> _WHAT YOU ARE ASKED TO DO_
Please write out the records exactly.

> _DATA TO EXAMINE_
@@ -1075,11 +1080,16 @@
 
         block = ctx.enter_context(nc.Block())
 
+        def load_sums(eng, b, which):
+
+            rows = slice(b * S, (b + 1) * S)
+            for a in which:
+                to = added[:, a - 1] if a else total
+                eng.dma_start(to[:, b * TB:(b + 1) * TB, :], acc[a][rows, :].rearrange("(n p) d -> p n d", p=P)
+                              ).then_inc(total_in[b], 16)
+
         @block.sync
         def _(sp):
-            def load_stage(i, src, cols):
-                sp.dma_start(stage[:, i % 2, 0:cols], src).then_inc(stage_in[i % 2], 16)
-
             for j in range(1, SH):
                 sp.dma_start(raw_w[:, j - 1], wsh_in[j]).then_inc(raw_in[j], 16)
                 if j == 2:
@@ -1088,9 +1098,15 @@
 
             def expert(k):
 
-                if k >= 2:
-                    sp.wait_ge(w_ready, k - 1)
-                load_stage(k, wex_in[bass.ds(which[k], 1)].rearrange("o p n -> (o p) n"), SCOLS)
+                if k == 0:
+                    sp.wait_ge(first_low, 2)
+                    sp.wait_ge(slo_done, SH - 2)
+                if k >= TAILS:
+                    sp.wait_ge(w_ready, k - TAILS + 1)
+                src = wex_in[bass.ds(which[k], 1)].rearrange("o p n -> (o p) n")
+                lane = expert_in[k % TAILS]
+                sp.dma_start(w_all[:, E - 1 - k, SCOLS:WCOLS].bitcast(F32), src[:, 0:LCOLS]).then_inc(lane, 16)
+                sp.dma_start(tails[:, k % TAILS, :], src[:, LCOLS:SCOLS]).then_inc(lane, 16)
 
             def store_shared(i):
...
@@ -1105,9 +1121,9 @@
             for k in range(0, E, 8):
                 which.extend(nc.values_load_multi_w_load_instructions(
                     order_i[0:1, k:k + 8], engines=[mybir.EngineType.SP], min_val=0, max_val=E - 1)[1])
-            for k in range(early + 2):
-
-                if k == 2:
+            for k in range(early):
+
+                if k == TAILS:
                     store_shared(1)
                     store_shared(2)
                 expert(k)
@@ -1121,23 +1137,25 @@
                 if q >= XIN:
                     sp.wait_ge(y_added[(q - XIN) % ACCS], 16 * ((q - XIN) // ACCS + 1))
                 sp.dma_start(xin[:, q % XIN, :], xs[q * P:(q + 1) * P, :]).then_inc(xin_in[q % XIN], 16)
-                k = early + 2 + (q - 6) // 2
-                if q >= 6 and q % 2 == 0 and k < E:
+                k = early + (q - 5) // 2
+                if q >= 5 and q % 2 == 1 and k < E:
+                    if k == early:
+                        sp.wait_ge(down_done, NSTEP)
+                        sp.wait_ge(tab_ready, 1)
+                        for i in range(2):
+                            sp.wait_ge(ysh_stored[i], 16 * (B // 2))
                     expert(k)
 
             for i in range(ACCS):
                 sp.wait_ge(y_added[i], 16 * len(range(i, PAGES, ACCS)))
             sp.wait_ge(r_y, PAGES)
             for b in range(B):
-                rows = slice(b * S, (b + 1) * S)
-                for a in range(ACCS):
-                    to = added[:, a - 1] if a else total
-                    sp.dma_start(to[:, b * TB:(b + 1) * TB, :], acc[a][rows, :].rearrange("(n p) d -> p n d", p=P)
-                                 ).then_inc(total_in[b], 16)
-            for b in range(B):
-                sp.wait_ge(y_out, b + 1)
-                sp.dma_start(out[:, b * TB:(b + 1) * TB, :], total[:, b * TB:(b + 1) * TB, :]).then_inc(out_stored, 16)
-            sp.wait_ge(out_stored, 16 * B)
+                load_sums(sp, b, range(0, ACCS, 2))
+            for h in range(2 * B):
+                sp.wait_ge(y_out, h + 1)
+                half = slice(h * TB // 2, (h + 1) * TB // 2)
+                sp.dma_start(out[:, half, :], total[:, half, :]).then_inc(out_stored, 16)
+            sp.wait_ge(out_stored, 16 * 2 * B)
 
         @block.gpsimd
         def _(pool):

> _WORKED SOLUTION_
@@ -1075,11 +1080,16 @@
 
         block = ctx.enter_context(nc.Block())
 
+        def load_sums(eng, b, which):
+
+            rows = slice(b * S, (b + 1) * S)
+            for a in which:
+                to = added[:, a - 1] if a else total
+                eng.dma_start(to[:, b * TB:(b + 1) * TB, :], acc[a][rows, :].rearrange("(n p) d -> p n d", p=P)
+                              ).then_inc(total_in[b], 16)
+
         @block.sync
         def _(sp):
-            def load_stage(i, src, cols):
-                sp.dma_start(stage[:, i % 2, 0:cols], src).then_inc(stage_in[i % 2], 16)
-
             for j in range(1, SH):
                 sp.dma_start(raw_w[:, j - 1], wsh_in[j]).then_inc(raw_in[j], 16)
                 if j == 2:
@@ -1088,9 +1098,15 @@
 
             def expert(k):
 
-                if k >= 2:
-                    sp.wait_ge(w_ready, k - 1)
-                load_stage(k, wex_in[bass.ds(which[k], 1)].rearrange("o p n -> (o p) n"), SCOLS)
+                if k == 0:
+                    sp.wait_ge(first_low, 2)
+                    sp.wait_ge(slo_done, SH - 2)
+                if k >= TAILS:
+                    sp.wait_ge(w_ready, k - TAILS + 1)
+                src = wex_in[bass.ds(which[k], 1)].rearrange("o p n -> (o p) n")
+                lane = expert_in[k % TAILS]
+                sp.dma_start(w_all[:, E - 1 - k, SCOLS:WCOLS].bitcast(F32), src[:, 0:LCOLS]).then_inc(lane, 16)
+                sp.dma_start(tails[:, k % TAILS, :], src[:, LCOLS:SCOLS]).then_inc(lane, 16)
 
             def store_shared(i):
...
@@ -1105,9 +1121,9 @@
             for k in range(0, E, 8):
                 which.extend(nc.values_load_multi_w_load_instructions(
                     order_i[0:1, k:k + 8], engines=[mybir.EngineType.SP], min_val=0, max_val=E - 1)[1])
-            for k in range(early + 2):
-
-                if k == 2:
+            for k in range(early):
+
+                if k == TAILS:
                     store_shared(1)
                     store_shared(2)
                 expert(k)
@@ -1121,23 +1137,25 @@
                 if q >= XIN:
                     sp.wait_ge(y_added[(q - XIN) % ACCS], 16 * ((q - XIN) // ACCS + 1))
                 sp.dma_start(xin[:, q % XIN, :], xs[q * P:(q + 1) * P, :]).then_inc(xin_in[q % XIN], 16)
-                k = early + 2 + (q - 6) // 2
-                if q >= 6 and q % 2 == 0 and k < E:
+                k = early + (q - 5) // 2
+                if q >= 5 and q % 2 == 1 and k < E:
+                    if k == early:
+                        sp.wait_ge(down_done, NSTEP)
+                        sp.wait_ge(tab_ready, 1)
+                        for i in range(2):
+                            sp.wait_ge(ysh_stored[i], 16 * (B // 2))
                     expert(k)
 
             for i in range(ACCS):
                 sp.wait_ge(y_added[i], 16 * len(range(i, PAGES, ACCS)))
             sp.wait_ge(r_y, PAGES)
             for b in range(B):
-                rows = slice(b * S, (b + 1) * S)
-                for a in range(ACCS):
-                    to = added[:, a - 1] if a else total
-                    sp.dma_start(to[:, b * TB:(b + 1) * TB, :], acc[a][rows, :].rearrange("(n p) d -> p n d", p=P)
-                                 ).then_inc(total_in[b], 16)
-            for b in range(B):
-                sp.wait_ge(y_out, b + 1)
-                sp.dma_start(out[:, b * TB:(b + 1) * TB, :], total[:, b * TB:(b + 1) * TB, :]).then_inc(out_stored, 16)
-            sp.wait_ge(out_stored, 16 * B)
+                load_sums(sp, b, range(0, ACCS, 2))
+            for h in range(2 * B):
+                sp.wait_ge(y_out, h + 1)
+                half = slice(h * TB // 2, (h + 1) * TB // 2)
+                sp.dma_start(out[:, half, :], total[:, half, :]).then_inc(out_stored, 16)
+            sp.wait_ge(out_stored, 16 * 2 * B)
 
         @block.gpsimd
         def _(pool):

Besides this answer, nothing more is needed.